Betsy Rolland
LIS 600 Independent Study

Transforming XML to Microsoft XML
Terry Brooks
Winter 2006

Transform a specially designed XML file to WordprocessingML using XSLT

The instructions below will walk you through creating an XSLT transformation style sheet to transform a specially-designed XML file to WordprocessingML. The resulting file can be opened directly in Microsoft Word.

The XML schema JournalArticle.xsd has been designed to model a scholarly journal article. In the XML schema, I added elements to contain formatting requests by the author of the XML file. For instance, the author can specify that the Abstract be displayed in a certain font using a certain font size. This gives the author of the XML document some control over the display. This may or may not be what the organization desires. Obviously, this information can be easily ignored.

Another way to accomplish this goal is to leave all formatting information out of the XML document but allow the author to create her own XSL stylesheet through which she can add that information later. That leaves the XML document "pure," maintaining greater separation between content and display.

One of the challenges in this approach is transferring style information from the plain or XSL-transformed XML document to the WordprocessingML document. In WordprocessingML, all style information needs to be at the top of the document, so styles need to be the first information transferred in the XSLT transformation. One way to handle this issue is to add "style" elements to the original XML file, which is what I've done in JournalArticle.xml. In the XML schema, I have defined a style element, which allows the user to enter all information necessary to define a WordprocessingML-readable style. For more information on WordprocessingML styles, please see this tutorial. A second way is to have pre-defined styles in your XSLT stylesheet. In the stylesheet JournalArticleTransformation.xslt I have used a combination of these techniques. There are several pre-defined styles included in the XSLT stylesheet, and all styles defined in the XML document are added during the XSLT transformation. Processes would need to be put into place in the organization to ensure that style name collisions did not occur.

Documents:

JournalArticle.xsd
JournalArticle.xml
JournalArticleTransformation.xslt (Transforms JournalArticle.xml into JournalArticle_Output.xml)
JournalArticle_Output.xml (Can be opened directly in Word)

Steps:

  1. Start with an XML file, like JournalArticle.xml, above, based on an XML schema like JournalArticle.xsd that allows the inclusion of formatting information.

  2. Create a new XSLT document that will output XML.

  3. Your XSLT file will need the following headers:
    <?xml version="1.0" encoding="UTF-8"?>
    <xsl:stylesheet version="1.0"
    xmlns:xsl="http://www.w3.org/1999/XSL/Transform"
    xmlns:fo="http://www.w3.org/1999/XSL/Format"
    xmlns:w="http://schemas.microsoft.com/office/word/2003/wordml"<!-- WordprocessingML namespace -->
    <xsl:output method="xml" version="1.0" encoding="UTF-8" indent="yes"/> <!--Specify output format -->

  4. Open your XSL template tag (<xsl:template match="/">).

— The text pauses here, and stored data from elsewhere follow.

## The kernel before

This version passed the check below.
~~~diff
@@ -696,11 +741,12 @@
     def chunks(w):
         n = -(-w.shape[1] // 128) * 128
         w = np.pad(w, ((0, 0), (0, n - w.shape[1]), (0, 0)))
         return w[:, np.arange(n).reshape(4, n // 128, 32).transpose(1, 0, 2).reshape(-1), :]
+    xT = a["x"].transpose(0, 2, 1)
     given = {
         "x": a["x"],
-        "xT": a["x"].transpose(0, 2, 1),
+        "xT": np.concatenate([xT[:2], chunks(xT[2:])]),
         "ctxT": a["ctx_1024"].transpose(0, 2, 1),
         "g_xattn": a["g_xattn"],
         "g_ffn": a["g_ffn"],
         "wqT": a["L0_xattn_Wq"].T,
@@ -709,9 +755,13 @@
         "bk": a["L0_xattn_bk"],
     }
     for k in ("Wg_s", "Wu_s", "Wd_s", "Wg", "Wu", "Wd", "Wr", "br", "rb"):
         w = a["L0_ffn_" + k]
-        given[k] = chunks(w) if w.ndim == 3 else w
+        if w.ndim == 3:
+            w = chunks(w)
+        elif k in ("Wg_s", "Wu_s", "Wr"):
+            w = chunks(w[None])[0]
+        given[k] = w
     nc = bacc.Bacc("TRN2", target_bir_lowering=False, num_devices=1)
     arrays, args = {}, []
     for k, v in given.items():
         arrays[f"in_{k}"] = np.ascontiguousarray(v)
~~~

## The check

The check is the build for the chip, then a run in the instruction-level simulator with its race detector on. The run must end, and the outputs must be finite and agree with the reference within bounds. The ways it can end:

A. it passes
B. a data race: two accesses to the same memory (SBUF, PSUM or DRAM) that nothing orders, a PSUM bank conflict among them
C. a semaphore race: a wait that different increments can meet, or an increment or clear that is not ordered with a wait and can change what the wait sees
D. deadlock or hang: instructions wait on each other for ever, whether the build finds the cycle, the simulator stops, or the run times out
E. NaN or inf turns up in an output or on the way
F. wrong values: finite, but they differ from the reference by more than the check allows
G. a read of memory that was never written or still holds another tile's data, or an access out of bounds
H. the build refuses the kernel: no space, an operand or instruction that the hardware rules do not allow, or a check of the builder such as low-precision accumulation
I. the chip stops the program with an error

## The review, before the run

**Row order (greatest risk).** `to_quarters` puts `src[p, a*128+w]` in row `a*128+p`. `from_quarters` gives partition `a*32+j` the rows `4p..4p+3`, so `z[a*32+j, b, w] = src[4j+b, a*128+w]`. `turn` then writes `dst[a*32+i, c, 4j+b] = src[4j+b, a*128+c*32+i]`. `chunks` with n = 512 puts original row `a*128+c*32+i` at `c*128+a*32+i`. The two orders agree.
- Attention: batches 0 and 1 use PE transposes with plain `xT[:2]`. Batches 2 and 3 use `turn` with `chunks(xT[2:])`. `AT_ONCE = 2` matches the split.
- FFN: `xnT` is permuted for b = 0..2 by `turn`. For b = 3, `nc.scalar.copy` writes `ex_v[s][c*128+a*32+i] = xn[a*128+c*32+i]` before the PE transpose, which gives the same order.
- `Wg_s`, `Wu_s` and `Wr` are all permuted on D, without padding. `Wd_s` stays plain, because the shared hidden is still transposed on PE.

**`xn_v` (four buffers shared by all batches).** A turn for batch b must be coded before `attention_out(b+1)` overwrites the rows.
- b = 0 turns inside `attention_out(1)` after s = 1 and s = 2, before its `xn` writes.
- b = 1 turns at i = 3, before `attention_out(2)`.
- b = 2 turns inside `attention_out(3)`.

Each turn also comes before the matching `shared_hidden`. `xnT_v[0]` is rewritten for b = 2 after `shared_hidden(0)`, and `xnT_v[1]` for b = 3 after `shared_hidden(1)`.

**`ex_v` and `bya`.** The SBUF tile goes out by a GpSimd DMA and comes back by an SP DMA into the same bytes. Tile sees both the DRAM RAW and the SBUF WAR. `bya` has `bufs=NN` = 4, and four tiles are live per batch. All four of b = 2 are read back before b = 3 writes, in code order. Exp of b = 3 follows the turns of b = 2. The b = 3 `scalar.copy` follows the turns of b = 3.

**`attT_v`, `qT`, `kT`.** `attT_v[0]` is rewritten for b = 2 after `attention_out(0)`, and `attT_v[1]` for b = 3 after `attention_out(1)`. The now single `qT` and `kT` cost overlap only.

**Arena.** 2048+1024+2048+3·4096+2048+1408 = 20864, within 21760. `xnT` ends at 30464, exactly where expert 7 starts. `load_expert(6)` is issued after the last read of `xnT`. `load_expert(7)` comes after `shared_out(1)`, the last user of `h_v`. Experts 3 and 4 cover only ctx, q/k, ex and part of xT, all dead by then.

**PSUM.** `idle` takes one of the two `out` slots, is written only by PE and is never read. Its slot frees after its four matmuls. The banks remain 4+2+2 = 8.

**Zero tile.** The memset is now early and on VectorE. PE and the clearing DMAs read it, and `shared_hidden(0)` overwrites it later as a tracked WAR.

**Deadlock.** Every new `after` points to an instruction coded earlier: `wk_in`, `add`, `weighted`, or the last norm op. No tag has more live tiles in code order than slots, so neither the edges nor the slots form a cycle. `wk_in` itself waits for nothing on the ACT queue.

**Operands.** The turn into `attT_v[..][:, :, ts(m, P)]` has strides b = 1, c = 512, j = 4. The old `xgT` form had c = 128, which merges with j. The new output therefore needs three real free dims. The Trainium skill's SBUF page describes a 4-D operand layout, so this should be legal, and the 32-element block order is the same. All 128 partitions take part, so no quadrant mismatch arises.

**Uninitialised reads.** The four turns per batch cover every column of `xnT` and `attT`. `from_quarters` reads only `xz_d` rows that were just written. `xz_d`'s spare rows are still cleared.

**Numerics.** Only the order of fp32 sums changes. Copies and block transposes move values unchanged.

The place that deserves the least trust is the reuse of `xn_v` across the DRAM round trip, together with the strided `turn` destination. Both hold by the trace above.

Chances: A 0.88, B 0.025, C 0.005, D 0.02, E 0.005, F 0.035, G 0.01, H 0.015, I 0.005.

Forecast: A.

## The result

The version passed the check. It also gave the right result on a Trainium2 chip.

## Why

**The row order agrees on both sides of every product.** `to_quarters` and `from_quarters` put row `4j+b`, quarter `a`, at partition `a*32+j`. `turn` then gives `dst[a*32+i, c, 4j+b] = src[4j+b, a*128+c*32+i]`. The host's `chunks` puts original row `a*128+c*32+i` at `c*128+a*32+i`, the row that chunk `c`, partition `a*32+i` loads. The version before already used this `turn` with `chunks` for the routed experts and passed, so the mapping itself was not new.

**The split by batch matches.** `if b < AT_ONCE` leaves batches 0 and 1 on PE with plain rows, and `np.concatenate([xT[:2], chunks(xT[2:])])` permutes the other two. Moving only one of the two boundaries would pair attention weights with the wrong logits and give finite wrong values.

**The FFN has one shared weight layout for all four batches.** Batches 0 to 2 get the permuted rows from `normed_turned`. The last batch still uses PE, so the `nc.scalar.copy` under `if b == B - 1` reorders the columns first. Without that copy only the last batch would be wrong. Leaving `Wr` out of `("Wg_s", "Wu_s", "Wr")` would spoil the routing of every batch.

Inside the template tag, add the following lines:
    <?mso-application progid="Word.Document"?> <!-- Associates this file with MS Word -->
    <w:wordDocument <!-- write processing instructions in new XML file -->
    xmlns:fo="http://www.w3.org/1999/XSL/Format"
    xmlns:w="http://schemas.microsoft.com/office/word/2003/wordml" <!-- WordprocessingML namespace -->
    xml:space="preserve"> <!-- Preserves whitespace in the document. -->

  5. Define any styles you want to use in your document. For more information, please see the tutorial on using styles in Wordprocessing ML.

  6. Use XSLT to process your XML file, placing the desired information into paragraph structures as described in the first tutorial.

  7. Close all tags and use your XLST stylesheet to process your XML file into a WordprocessingML file that can be opened directly in Microsoft Word.